Mirror of Justice

A blog dedicated to the development of Catholic legal theory.
Affiliated with the Program on Church, State & Society at Notre Dame Law School.

Monday, October 29, 2012

The Gedicks Abstract

 

First of all, welcome back, Michael, to these pages, and thank you for posting the abstract of Frederick Mark Gedicks’s abstract. I look forward to reading the full essay soon, and that effort may prompt some further reflections from this scribe. But I think it important, given the significance of the matters which Professor Gedicks addresses in his abstract and the impact his general thoughts will have on certain events associated with next Tuesday, November 6, to offer these thoughts on his major contentions now.

There is no question that the Patient Protection and Affordable Care Act of 2010 (the Act) poses questions about religious liberty. The Act and its regulatory scheme have served as a catalyst of a good number of employers who are demonstrating in existing litigation why there Constitutionally protected freedoms are under impermissible attack. Whether the Act poses questions about Supreme Court and other judicial decisions is another matter. As Justice Ginsburg stated in her concurring and dissenting opinion in National Federation of Independent Business v. Sebelius, “A mandate to purchase a particular product would be unconstitutional if…the edict…interfered with the free exercise of religion…”

The so-called “contraception mandate” is a two-edged sword. Without it, those people who want artificial contraception paid for by health insurance consider themselves denied an entitlement which is not mentioned in the Constitution but is mentioned in the Act. With it, those people who, because of their religious convictions which are protected by the Constitution, must sacrifice their Constitutionally protected right to a right generated by legislation and regulation. The issue is this, and it is starkly simple.

But the abstract suggests that it is more complicated. Is the issue solely one of the state excusing a religious believer from complying with a statutory/regulatory scheme that imposes on the liberty of the person who wishes to have free artificial contraception, or as Professor Gedicks argues, “by imposing on [those who want subsidized contraception paid for by the objecting religious believer] the costs and consequences of religious beliefs that they do not share?”
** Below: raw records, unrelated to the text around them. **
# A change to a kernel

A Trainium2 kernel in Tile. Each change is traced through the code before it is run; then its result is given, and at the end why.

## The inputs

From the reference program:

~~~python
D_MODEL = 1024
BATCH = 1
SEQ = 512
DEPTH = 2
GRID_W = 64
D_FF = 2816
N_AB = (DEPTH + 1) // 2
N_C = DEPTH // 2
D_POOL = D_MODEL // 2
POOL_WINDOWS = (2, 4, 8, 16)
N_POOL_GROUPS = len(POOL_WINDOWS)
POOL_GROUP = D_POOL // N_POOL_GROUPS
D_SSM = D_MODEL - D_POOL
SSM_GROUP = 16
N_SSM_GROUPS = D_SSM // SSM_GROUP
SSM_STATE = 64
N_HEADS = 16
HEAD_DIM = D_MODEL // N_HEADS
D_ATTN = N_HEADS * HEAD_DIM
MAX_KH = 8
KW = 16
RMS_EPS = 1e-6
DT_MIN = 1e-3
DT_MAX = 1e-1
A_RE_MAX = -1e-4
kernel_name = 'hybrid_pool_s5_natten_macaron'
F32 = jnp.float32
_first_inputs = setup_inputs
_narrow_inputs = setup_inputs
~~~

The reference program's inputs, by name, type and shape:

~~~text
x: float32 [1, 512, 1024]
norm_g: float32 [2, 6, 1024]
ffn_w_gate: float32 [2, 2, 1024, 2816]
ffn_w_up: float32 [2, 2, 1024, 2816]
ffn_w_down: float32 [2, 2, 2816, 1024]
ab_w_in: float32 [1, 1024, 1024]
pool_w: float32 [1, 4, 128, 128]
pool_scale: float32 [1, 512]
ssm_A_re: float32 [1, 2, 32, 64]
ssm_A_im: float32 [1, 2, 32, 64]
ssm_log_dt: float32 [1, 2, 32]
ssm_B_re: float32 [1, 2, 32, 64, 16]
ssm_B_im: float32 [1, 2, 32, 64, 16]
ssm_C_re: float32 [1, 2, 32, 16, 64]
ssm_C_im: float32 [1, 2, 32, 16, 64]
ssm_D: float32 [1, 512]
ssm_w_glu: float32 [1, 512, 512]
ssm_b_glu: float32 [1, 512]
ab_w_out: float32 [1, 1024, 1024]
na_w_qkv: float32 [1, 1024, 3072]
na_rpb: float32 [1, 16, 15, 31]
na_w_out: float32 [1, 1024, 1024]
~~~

One thought in response to his contention is that Congress could have done a better job in protecting both claims, the Constitutional one and the statutory/regulatory one, but it did not. Nevertheless, the abstract suggests that the Constitutional claim is inferior to the statutory/regulatory one of the Act. Professor Gedicks emphasizes this perspective by stating that the Constitutional right does not permit the holder to “interfere with the liberty of others”; thus, “religious liberty may not be used by a religious employer to force employees to pay the costs of anti-contraception beliefs that they do not share.”

The First Amendment jurisprudence does not address the specific facts of this matter, but the text of the First Amendment does: “Congress shall make no law… prohibiting the free exercise [of religion].” Did not Justice Ginsburg make this point in her concurrence/dissent as I have already pointed out? There is a contention in the abstract that the liberty which emerges from a statutory/regulatory scheme is not only the equivalent of the Constitutional claim but might even surpass it when “fundamental” access to contraception is challenged. This contention is on shaky ground because the Constitutionally protected right that is asserted by religious employers is not prohibiting all access to contraception; rather, the argument is contending that this access must not be underwritten by the person who objects to paying for it on a Constitutional right that will otherwise be compromised—a compromise which violates an unambiguous Constitutional claim.

The further arguments advanced by the abstract about the advancement of women, the spacing of pregnancies, the enhancing of health including the new-born, and access to participation in the workplace are not what are at issue and should not be used to camouflage what is really at stake: the unambiguous Constitutional right of the free exercise of religion.

It may be that Professor Gedicks develops a response to this concern in the full essay, but I am troubled by the statement in the abstract that the financial obstacle for low or no-income women to have to pay for contraception is not restricted to women who are married. I think this intensifies rather than diminishes the religious freedom concern if the religious believer is asked to subsidize sexual promiscuity to which the believer also objects on religious grounds. This statement as it appears in the abstract should make us realize that the “right” to underwritten protection against the consequences of sexual license is the wake of Eisenstadt v. Baird. And I don’t think that Eisenstadt supports that proposition that anyone has a Constitutional right to contraception that must be paid for one who objects on First Amendment grounds.